● **EXERCISE GOAL**
Find every line in the records below that contains "Fori", and copy it.

Stored items from a collection
+---+

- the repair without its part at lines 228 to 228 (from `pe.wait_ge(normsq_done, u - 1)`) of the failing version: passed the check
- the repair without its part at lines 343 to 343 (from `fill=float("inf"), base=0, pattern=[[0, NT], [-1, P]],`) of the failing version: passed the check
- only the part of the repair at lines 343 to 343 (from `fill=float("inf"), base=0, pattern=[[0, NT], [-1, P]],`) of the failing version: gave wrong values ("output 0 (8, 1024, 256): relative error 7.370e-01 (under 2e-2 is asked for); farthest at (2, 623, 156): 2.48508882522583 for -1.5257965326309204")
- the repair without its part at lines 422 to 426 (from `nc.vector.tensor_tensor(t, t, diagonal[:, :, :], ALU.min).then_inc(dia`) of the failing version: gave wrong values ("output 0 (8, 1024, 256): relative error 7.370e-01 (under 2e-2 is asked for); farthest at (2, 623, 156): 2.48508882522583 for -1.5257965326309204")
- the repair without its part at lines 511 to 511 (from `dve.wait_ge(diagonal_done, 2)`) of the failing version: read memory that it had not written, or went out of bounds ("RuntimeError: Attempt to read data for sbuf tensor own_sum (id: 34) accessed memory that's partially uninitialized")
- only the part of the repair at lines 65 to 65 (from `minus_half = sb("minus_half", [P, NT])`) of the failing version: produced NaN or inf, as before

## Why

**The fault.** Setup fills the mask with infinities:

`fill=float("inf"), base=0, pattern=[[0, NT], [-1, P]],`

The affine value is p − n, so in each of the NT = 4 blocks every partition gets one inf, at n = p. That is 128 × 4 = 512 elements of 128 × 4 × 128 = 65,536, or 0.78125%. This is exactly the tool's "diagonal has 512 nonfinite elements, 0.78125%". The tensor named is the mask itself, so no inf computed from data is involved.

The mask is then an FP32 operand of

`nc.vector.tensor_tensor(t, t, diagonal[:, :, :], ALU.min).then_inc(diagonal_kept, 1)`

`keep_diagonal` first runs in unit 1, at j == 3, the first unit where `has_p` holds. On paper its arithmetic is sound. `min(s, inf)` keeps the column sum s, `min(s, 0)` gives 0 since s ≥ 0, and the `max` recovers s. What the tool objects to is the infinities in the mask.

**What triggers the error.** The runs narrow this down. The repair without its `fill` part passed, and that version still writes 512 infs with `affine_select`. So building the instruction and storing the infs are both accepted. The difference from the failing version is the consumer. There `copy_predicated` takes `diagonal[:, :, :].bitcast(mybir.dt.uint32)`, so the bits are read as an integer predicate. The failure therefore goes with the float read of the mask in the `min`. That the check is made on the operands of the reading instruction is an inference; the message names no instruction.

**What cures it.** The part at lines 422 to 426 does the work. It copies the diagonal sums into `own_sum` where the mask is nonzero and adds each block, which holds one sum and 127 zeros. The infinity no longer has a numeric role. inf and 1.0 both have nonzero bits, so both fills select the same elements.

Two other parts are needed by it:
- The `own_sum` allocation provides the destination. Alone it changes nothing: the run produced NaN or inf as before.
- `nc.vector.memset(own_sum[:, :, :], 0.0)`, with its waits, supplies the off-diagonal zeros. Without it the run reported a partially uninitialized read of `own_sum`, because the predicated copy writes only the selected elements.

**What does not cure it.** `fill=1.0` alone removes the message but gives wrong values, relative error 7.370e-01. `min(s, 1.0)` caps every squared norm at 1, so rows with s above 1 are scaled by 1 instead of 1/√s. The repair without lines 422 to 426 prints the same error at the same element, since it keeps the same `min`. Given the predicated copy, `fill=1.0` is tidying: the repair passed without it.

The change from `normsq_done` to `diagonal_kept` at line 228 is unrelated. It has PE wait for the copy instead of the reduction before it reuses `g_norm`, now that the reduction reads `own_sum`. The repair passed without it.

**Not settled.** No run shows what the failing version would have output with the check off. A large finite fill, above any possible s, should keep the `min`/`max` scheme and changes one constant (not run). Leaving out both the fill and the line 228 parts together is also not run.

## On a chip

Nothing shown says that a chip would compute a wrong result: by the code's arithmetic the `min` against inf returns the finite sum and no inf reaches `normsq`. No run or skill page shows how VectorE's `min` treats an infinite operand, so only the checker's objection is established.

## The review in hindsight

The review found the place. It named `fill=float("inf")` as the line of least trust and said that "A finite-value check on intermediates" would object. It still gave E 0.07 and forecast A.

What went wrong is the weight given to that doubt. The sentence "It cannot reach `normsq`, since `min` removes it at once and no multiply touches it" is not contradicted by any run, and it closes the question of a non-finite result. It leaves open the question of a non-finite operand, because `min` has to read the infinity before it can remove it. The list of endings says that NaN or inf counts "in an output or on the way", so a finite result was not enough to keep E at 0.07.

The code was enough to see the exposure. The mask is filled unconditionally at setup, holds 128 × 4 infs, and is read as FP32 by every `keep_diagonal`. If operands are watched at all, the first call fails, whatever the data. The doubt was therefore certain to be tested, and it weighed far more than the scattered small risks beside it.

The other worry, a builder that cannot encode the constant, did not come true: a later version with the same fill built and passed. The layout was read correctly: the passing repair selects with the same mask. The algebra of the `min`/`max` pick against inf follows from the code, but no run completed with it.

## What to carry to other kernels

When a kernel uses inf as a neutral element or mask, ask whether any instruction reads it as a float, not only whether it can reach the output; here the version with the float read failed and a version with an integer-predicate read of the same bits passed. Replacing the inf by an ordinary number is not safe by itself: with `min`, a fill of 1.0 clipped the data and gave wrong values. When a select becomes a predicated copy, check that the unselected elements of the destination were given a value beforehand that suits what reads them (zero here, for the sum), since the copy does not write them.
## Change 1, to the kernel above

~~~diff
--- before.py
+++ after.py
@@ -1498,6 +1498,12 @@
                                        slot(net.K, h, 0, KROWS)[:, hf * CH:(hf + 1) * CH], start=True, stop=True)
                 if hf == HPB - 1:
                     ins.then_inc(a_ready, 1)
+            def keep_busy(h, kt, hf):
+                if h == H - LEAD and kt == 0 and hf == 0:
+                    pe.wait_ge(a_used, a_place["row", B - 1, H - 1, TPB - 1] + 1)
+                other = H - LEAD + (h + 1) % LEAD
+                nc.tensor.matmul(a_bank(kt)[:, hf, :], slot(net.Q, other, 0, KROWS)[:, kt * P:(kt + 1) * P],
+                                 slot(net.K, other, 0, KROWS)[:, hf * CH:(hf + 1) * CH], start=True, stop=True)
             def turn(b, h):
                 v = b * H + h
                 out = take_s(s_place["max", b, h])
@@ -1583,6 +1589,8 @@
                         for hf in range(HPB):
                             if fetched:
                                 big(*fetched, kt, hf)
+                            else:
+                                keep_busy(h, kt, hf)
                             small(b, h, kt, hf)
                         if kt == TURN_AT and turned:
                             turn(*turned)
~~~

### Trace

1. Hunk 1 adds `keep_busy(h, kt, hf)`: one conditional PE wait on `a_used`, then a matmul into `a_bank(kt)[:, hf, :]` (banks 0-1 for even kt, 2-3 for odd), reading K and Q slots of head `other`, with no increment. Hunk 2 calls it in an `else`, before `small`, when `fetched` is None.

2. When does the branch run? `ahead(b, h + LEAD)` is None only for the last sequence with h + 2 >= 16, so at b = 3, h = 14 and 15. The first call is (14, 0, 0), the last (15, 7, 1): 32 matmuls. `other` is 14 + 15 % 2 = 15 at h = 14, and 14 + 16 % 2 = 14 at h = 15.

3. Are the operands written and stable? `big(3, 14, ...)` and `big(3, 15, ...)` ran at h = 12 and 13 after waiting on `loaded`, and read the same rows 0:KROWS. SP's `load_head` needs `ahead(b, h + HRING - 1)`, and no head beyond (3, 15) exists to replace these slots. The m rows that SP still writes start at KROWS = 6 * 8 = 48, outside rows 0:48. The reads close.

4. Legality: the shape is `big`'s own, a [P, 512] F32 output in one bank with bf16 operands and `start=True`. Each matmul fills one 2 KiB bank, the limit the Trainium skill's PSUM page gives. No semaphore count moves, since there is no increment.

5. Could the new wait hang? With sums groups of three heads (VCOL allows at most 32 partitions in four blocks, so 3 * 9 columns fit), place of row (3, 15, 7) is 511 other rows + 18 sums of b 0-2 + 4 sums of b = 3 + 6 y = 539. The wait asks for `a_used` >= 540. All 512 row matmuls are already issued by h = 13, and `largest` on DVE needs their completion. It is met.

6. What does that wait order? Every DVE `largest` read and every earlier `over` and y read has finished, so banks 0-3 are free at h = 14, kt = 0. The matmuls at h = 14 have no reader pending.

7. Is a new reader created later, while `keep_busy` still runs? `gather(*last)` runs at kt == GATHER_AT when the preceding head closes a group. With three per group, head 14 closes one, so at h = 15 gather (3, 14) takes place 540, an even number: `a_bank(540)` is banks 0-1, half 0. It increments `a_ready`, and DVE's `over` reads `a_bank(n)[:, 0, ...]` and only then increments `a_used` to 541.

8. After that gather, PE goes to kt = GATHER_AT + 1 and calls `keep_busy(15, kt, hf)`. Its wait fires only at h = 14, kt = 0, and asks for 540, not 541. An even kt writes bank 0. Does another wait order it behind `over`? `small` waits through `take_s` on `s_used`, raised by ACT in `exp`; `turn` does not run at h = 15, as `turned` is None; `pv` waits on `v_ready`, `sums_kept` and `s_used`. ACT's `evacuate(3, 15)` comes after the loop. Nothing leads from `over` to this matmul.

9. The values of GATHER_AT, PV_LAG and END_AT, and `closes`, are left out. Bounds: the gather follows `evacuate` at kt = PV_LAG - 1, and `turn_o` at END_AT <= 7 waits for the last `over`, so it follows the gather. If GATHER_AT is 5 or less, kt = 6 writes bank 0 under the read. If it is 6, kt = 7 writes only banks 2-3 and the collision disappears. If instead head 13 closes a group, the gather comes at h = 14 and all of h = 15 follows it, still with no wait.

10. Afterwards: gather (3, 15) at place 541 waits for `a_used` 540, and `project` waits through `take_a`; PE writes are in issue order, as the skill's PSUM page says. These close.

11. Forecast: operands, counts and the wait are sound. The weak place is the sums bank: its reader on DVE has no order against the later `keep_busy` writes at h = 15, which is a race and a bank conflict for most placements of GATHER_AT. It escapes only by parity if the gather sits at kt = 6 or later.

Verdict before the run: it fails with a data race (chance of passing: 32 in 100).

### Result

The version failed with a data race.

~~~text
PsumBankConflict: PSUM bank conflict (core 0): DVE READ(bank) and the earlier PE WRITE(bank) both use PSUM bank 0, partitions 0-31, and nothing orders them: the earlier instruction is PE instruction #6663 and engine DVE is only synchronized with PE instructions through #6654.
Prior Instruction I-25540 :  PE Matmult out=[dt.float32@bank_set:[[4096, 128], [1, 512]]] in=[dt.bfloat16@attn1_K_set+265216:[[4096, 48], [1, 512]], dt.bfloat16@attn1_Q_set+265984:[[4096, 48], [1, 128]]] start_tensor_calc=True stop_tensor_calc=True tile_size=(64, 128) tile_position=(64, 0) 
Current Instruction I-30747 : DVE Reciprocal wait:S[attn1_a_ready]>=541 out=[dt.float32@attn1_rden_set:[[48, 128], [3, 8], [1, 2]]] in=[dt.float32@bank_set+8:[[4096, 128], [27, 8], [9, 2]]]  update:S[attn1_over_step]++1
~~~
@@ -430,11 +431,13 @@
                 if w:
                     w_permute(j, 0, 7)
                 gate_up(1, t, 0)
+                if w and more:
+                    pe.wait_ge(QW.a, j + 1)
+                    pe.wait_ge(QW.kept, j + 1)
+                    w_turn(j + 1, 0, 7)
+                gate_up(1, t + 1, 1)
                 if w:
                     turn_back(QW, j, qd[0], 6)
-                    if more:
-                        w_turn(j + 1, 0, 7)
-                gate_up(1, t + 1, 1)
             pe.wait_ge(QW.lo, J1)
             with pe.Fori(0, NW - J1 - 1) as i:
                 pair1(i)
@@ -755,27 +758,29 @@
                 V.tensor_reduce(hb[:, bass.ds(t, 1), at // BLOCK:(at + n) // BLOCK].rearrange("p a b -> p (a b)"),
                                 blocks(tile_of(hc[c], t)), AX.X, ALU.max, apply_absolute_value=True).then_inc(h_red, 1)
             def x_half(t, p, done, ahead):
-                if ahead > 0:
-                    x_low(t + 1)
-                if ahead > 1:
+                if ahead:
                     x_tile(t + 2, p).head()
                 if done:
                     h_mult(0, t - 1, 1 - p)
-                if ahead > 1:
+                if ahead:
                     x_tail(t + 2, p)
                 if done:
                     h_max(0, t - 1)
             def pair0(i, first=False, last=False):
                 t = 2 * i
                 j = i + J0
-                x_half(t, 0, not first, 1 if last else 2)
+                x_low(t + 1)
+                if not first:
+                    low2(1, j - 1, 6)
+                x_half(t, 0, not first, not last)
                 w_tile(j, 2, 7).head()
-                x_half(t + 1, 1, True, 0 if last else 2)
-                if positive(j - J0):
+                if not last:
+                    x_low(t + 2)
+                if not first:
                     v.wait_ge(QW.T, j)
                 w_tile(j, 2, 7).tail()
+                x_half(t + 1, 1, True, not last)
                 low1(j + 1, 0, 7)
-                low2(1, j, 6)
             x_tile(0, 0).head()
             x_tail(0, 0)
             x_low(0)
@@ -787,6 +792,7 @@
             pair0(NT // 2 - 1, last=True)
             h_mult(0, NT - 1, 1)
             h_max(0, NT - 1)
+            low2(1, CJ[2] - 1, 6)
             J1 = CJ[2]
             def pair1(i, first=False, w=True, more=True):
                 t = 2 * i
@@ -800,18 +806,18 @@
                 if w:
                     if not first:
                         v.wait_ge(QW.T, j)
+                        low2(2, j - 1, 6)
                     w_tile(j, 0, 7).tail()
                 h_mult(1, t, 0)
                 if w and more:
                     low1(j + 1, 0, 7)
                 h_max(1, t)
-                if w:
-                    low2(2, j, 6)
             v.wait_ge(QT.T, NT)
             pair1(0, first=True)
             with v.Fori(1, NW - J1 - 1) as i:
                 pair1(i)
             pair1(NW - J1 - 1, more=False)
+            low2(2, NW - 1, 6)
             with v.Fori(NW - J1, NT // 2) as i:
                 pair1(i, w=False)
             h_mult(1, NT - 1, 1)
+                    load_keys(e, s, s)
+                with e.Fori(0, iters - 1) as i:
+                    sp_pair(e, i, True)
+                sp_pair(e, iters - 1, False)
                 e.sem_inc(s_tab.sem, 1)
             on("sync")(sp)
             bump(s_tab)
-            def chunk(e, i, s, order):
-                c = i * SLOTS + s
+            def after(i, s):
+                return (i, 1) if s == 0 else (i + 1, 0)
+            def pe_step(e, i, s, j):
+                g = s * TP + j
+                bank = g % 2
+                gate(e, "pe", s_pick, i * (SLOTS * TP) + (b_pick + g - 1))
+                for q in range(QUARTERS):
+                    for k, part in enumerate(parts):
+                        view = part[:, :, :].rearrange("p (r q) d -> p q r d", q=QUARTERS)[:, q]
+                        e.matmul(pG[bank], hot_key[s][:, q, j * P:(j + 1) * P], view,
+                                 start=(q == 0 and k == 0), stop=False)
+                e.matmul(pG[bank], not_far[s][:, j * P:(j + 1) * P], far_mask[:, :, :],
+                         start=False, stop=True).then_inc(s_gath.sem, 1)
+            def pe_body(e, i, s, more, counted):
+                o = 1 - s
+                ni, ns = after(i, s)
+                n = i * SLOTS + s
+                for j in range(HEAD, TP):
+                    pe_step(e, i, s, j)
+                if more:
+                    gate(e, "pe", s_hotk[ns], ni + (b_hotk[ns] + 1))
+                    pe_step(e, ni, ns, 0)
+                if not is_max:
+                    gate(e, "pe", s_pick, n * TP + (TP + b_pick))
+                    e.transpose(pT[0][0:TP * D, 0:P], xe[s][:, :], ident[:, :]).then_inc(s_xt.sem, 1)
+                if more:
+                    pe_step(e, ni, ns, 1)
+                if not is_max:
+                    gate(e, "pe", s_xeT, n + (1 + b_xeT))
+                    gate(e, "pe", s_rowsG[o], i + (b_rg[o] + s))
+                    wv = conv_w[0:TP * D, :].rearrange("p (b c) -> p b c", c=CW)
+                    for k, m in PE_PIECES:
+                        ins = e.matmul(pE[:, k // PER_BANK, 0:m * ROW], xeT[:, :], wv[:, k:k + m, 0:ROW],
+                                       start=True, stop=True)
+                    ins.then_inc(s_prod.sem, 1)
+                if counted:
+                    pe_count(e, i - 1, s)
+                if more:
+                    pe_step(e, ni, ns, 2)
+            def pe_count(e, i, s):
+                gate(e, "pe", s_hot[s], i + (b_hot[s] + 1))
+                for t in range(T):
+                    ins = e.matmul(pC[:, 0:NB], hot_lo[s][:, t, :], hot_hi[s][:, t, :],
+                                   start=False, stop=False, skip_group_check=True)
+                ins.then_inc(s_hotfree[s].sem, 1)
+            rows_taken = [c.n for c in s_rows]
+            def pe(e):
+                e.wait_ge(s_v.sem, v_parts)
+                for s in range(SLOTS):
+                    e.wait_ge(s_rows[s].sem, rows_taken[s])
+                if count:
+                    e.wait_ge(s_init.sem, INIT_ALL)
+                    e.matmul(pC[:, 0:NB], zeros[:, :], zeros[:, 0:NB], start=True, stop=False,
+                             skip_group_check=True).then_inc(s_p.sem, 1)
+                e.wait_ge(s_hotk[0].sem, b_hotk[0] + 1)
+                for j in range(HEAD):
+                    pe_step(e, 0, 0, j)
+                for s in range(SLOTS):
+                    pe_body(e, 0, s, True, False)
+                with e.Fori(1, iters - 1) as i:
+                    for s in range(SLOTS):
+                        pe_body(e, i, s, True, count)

+---+

● **EXERCISE SOLUTION**
             with pe.Fori(0, NW - J1 - 1) as i:
             with v.Fori(1, NW - J1 - 1) as i:
             with v.Fori(NW - J1, NT // 2) as i:
+                with e.Fori(0, iters - 1) as i:
+                with e.Fori(1, iters - 1) as i:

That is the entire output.